The rise of industrial software

Original Article ↗ Hacker News Discussion ↗

Has Software Already Been “Industrialized”?

  • Some argue software’s “industrial revolution” happened long ago with high‑level languages, reusable components, containers, and cloud.
  • Others say current LLM tools (Claude, Codex, etc.) are only the beginning of a much steeper curve in productivity and scale.
  • A third view is that most “industrialization” happened in the 60s–70s; LLMs mainly accelerate an already‑industrial process rather than inaugurate a new one.

Industrialization Analogies: Where They Fit / Break

  • Critics say the article cherry‑picks downsides of industrialization (junk food, fast fashion) while omitting huge gains in availability, quality, and longevity of many mass‑produced goods.
  • Several point out that software differs from physical goods: zero (or near‑zero) marginal cost, instant copying, and no inherent link to population or wear.
  • Others think the “industrialisation” framing is still useful as a metaphor for plummeting production costs and explosion of low‑value output, even if the economics differ.

Quality, Junk, and “Disposable” Software

  • Many doubt there’s broad demand for disposable apps; businesses want secure, durable, maintainable systems.
  • Some see a niche: tiny, one‑off tools (“glue” between fragmented systems, personal automations, kids’ joke apps) where throwaway code is exactly right.
  • Others note software was already mostly non‑artisanal; the tsunami of mediocre software just gets larger and cheaper.

Economics, Demand, and Marginal Cost

  • Debate over whether economic growth tracks energy use and whether AI‑driven growth hits physical limits.
  • Several stress that in software, prices are already free or “dirt cheap,” so cheaper development doesn’t create a new low‑cost market segment the way industrial goods did.
  • Some expect AI mainly to unlock small, previously uneconomic niches (custom tools for small businesses, nonprofits, families).

LLMs in Practice: Capability and Limits

  • Reports of “vibe‑coded” projects: LLMs speed scaffolding and glue code but still need a “captain” with domain understanding and design taste.
  • Experienced devs say LLMs help with speed, searches, refactors, and porting algorithms, but don’t yet manage complexity, architecture, or requirements.
  • Skeptics say productivity gains are overstated; for anything nontrivial, it’s still faster and safer to code manually.

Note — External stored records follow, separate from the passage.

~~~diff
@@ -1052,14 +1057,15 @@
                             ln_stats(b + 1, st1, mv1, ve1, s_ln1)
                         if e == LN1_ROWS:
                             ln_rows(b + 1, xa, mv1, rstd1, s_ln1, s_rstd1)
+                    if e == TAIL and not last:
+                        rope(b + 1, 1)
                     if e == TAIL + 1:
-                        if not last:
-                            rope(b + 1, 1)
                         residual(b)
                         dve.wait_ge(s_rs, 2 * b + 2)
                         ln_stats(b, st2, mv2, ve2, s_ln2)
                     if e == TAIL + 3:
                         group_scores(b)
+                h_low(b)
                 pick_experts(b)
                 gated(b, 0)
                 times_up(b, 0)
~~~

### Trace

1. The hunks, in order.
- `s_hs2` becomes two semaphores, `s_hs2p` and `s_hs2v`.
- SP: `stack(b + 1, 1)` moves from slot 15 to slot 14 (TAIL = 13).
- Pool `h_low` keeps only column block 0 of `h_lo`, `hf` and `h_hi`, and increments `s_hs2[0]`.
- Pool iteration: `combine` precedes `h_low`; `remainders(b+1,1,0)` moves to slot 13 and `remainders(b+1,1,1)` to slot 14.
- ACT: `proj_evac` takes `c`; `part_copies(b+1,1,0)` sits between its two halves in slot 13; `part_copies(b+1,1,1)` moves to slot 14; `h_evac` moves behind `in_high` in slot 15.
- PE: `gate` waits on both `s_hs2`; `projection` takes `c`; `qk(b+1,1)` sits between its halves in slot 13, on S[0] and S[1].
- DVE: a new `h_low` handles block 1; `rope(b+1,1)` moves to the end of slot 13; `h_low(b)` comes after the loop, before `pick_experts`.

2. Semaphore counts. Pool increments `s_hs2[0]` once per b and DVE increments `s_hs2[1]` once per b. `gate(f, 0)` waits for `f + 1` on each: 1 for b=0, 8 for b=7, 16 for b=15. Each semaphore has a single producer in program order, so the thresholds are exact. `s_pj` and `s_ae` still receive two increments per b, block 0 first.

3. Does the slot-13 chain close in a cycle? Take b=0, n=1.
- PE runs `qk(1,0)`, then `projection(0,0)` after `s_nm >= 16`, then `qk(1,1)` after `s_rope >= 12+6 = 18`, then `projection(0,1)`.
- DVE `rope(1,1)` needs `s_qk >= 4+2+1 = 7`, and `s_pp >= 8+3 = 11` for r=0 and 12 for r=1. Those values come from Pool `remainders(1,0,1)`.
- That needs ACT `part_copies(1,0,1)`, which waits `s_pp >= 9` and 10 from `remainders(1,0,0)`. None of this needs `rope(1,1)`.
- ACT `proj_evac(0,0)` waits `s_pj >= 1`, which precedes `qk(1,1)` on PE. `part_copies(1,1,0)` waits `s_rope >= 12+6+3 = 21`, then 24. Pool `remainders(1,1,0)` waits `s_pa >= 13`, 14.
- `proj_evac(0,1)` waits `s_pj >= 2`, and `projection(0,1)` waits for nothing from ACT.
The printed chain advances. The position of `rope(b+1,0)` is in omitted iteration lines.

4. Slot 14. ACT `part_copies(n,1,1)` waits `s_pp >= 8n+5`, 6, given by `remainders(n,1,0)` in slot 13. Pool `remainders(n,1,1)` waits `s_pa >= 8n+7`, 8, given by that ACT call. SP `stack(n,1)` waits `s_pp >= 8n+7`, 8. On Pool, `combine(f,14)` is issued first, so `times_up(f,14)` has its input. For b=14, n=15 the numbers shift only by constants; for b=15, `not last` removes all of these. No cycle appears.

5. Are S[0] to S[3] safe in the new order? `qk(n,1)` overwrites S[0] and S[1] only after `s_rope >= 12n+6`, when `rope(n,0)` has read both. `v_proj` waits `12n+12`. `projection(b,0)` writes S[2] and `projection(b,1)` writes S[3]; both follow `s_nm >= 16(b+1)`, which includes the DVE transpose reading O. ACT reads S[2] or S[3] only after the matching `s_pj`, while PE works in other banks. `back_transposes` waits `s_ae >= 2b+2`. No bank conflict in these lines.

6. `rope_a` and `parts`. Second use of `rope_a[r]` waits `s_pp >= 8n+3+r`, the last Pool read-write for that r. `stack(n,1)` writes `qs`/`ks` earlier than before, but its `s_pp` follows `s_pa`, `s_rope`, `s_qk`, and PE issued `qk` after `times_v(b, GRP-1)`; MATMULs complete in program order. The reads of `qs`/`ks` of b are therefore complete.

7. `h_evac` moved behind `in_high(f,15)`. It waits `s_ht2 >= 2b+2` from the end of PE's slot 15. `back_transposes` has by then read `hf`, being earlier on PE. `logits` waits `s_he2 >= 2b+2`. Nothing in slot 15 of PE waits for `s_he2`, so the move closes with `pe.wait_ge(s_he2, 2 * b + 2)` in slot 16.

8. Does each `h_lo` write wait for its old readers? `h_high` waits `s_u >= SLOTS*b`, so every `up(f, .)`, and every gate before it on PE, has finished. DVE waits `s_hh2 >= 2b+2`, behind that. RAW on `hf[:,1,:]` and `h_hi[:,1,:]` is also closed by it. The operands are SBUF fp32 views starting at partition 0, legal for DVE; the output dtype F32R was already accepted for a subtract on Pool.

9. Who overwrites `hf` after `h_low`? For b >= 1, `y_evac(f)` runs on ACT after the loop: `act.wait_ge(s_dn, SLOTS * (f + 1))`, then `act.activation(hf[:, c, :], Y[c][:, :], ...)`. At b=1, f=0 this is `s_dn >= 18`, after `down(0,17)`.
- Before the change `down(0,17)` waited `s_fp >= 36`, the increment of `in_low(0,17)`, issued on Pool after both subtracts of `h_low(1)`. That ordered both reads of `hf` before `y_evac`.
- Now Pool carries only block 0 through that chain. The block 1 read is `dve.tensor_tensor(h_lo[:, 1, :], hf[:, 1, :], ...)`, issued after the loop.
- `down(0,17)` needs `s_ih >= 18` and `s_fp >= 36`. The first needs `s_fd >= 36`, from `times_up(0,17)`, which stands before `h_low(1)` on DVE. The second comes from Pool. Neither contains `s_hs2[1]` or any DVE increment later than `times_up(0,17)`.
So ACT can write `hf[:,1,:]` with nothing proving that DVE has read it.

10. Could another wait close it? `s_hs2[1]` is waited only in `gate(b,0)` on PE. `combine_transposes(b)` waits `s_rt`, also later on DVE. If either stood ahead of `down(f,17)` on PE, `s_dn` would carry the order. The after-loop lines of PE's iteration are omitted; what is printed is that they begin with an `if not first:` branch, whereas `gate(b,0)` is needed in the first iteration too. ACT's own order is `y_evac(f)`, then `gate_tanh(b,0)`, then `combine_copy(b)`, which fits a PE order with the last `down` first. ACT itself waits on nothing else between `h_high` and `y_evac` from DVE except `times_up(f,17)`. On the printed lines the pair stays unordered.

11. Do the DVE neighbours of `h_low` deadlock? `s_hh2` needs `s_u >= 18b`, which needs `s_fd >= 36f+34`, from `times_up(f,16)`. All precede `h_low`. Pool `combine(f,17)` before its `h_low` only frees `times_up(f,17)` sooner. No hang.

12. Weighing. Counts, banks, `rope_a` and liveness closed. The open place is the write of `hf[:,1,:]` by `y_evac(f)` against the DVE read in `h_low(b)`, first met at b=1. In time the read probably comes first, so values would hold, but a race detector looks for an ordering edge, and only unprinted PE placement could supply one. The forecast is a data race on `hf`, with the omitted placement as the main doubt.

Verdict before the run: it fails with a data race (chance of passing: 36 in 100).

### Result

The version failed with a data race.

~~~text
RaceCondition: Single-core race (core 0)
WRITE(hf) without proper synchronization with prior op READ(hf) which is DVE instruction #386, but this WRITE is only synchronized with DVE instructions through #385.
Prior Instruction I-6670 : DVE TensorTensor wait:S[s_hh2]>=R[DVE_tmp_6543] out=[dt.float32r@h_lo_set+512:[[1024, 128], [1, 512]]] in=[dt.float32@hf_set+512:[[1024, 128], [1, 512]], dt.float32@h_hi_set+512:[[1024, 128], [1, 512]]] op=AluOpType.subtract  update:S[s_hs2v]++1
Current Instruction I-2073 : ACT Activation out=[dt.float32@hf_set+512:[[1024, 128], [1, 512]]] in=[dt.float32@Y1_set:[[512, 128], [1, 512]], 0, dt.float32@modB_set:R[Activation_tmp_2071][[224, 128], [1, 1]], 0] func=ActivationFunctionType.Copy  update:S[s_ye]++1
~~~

Knowledge, Interfaces, and Lock‑In

  • Several highlight user learning cost as missing from the essay: changing UIs drains a “knowledge pool” and forces retraining.
  • Some tie this to open‑source cultures that prioritize stable interfaces (e.g., Unix tools, traditional editors) vs ecosystems with frequent breaking changes.

Maintenance, Technical Debt, and Stewardship

  • The “technical debt as pollution” metaphor resonated with some: mass automation amplifies hidden maintenance and security costs.
  • Others counter that good teams consciously manage debt; it grows when organizations rush and misunderstand domains.
  • Broad agreement that stewardship—who maintains vast quantities of semi‑ownerless code—remains unresolved, especially if LLMs flood ecosystems with more fragile software.